Keiko Fujimori en meeting

34% de pauvres

Même s’il est possible qu’Humala rate, pour la seconde fois, la dernière marche menant au pouvoir, son score remarquable au premier tour est le signe d’une profonde frustration au sein de la population. A priori surprenant dans un pays affichant la meilleure croissance d’Amérique latine et l’une des meilleures au monde avec une hausse de 8,78% en 2010 et un rythme annuel de 6 à 7 % depuis 10 ans. Le modèle néolibéral qui prévaut depuis deux décennies, marqué par l’orthodoxie financière, l’ouverture du pays aux investisseurs étrangers, la multiplication des accords de libre-échange (avec le Mexique, les Etats-Unis, la Chine, l’Union européenne) permet certes au pays d’afficher d’enviables indicateurs macroéconomiques à peine écornés par la crise de 2008, des finances saines (45 milliards de dollars de réserves) et des institutions économiques solides, telle la banque centrale. Mais  ce modèle n’a eu aucun effet sur la réduction des inégalités, parmi les plus fortes du sous-continent, qui se sont même creusées, comme le souligne Carlos Quenan, professeur à l’IHEAL. Même si le nombre de Péruviens vivant dans la misère (avec moins de 4 dollars par jour) a reculé de 49% à 34% depuis 2004, il reste très élevé. Surtout, la majorité a le sentiment de ne pas profiter du boom économique, tant les systèmes redistributifs sont défaillants, avec un taux de travail informel de 70% et une pression fiscale de moins de 15%. En matière d’éducation, de santé, de couverture sociale, d’infrastructures, le pays est à la traîne. Les zones rurales (30% de la population) sont délaissées au profit des villes, à commencer par Lima . La main mise des majors sur l’activité minière rencontre une hostilité croissante des populations locales, dont les manifestations sont parfois brutalement réprimées.
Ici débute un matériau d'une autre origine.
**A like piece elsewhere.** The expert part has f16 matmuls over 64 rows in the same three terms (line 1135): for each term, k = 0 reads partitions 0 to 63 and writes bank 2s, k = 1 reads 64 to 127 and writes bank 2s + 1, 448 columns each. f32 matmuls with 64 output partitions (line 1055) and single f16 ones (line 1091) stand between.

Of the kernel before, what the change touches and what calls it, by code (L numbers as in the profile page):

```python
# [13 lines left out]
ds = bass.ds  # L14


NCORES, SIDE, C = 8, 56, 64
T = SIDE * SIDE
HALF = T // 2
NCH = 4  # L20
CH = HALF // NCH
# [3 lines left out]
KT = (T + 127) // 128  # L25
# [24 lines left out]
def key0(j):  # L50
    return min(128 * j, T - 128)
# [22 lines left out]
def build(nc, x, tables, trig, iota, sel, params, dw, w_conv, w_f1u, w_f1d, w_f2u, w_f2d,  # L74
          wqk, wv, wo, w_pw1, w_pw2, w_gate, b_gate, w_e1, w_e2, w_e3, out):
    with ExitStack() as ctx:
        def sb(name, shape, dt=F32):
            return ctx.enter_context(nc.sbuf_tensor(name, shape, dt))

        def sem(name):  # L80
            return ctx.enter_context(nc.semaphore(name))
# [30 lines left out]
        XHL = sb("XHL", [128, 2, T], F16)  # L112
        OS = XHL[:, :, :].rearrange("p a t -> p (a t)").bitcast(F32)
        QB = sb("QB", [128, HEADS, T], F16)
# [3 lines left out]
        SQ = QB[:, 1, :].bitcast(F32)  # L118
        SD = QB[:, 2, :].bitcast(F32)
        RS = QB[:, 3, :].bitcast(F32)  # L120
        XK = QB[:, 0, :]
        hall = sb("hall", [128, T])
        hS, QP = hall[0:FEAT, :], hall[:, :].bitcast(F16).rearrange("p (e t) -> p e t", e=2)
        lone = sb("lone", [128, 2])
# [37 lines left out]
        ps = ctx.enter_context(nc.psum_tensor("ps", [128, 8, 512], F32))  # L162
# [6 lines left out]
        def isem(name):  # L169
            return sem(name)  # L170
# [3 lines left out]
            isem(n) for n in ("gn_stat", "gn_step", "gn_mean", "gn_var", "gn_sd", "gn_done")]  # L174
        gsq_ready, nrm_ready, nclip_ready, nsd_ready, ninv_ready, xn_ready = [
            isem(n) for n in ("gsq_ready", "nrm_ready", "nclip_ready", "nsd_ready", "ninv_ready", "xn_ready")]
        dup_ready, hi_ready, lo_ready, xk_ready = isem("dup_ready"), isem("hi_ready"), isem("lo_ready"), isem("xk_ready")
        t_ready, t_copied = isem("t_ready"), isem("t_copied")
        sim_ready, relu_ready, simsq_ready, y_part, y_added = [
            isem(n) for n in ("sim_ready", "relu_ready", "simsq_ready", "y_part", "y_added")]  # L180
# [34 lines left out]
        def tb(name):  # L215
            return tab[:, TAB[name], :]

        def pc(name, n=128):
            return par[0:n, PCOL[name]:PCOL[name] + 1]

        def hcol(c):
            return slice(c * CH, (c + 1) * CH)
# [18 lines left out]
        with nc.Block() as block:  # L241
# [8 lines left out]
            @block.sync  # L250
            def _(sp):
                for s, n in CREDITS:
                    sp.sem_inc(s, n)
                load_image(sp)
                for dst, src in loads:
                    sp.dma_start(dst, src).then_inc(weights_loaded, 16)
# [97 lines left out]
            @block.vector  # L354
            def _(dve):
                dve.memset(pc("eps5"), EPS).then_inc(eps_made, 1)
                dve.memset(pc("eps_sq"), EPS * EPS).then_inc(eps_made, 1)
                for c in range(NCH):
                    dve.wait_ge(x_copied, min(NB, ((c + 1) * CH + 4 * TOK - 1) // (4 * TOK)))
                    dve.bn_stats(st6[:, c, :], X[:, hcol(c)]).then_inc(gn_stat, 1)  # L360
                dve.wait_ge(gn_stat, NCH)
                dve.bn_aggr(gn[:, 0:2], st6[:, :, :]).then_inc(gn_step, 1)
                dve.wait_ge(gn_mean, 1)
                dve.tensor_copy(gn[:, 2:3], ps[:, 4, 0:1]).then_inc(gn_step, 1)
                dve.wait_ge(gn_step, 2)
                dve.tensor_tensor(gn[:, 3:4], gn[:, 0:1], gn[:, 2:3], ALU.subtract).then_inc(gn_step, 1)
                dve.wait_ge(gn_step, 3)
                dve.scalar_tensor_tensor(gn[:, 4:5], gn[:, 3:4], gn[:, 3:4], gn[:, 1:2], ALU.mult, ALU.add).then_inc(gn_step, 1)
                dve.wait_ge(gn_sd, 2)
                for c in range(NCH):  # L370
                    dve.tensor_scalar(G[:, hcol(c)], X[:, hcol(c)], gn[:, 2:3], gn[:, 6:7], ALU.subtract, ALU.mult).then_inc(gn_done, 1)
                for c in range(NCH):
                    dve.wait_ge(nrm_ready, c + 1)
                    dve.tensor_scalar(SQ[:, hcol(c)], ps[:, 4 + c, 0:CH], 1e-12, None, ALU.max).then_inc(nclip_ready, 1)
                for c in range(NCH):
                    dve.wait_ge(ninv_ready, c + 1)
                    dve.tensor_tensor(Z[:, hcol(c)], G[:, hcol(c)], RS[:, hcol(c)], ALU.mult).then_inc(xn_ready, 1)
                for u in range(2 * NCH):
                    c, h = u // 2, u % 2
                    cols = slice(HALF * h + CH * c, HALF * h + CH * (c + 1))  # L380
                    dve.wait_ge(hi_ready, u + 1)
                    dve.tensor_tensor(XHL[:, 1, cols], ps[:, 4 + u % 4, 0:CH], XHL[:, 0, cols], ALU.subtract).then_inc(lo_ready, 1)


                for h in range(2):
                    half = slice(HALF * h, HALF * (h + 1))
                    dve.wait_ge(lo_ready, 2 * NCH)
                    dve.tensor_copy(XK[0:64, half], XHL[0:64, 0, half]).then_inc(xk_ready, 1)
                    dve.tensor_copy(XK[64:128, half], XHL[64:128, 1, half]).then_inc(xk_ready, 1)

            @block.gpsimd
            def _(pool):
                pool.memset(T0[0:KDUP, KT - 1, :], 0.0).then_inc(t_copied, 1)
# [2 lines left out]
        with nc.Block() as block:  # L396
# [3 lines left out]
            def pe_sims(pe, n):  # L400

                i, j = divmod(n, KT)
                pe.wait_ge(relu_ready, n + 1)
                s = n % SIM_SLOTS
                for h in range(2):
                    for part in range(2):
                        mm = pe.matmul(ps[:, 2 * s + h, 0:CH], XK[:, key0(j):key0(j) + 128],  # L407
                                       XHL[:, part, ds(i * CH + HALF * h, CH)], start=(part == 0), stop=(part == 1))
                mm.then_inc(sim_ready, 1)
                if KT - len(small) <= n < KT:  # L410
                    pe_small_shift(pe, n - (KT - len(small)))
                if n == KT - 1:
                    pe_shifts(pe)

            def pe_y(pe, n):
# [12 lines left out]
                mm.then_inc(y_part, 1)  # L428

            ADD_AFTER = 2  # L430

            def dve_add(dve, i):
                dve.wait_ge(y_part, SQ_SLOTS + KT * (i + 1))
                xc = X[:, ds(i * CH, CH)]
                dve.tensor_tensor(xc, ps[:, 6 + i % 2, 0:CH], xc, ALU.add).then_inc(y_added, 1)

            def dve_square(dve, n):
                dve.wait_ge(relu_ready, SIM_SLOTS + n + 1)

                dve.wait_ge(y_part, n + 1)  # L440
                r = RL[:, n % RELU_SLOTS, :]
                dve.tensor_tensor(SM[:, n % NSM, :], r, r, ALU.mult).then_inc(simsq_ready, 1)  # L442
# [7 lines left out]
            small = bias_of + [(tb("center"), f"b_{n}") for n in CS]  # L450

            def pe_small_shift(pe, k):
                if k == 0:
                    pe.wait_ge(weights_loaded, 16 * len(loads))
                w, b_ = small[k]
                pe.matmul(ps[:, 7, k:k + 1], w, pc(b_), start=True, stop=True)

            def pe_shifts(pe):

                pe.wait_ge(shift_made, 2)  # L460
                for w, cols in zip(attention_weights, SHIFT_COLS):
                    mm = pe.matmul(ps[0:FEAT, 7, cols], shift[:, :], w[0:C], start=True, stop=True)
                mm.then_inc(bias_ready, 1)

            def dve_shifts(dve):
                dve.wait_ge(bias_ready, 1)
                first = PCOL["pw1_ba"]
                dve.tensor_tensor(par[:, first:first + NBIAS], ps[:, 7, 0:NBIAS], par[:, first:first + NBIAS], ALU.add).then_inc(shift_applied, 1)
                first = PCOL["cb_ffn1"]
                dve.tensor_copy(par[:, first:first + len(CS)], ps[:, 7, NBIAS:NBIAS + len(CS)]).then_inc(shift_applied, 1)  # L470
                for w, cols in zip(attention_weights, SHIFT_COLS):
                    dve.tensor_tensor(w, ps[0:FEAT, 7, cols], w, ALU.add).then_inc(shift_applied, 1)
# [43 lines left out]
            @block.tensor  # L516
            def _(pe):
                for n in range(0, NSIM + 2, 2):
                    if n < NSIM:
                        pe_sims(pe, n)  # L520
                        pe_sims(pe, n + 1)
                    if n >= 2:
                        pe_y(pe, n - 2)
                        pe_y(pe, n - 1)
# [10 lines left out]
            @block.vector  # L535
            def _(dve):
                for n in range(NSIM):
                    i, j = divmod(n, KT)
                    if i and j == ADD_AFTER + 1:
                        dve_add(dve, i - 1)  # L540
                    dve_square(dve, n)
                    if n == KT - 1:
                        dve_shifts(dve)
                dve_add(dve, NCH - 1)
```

Signe du rejet de plus en plus net de cette politique, le président sortant Alan Garcia (centre droit) à qui la Constitution interdit de se représenter, achève son mandat avec un taux de popularité de moins de 30%. La candidate choisie par son parti, l’Apra, n’a pu se maintenir jusqu’au premier tour et lors des législatives qui se sont tenues le même jour, l’Apra n’a recueilli que 4 sièges (sur 130) ! Pour autant, pas facile de savoir ce que feront les 45% des quelque 20 millions d’électeurs qui ont voté au centre au premier tour. En tout cas, quel que soit le candidat élu, il devra composer avec un Parlement très fragmenté où ni la coalition d’Humala (bien qu’en tête) , ni celle de Keiko Fujimori n’a la majorité. De quoi modérer les ardeurs de l’un ou de l’autre même si certains observateurs prédisent, en cas de victoire d’Humala, l’élection à court terme d’une assemblée constituante.

 

(1) En référence au colonel et président du Pérou Andrés Cáceres (fin du XIX ème siècle) qui s’illustra dans la guerre du Pacifique contre le Chili.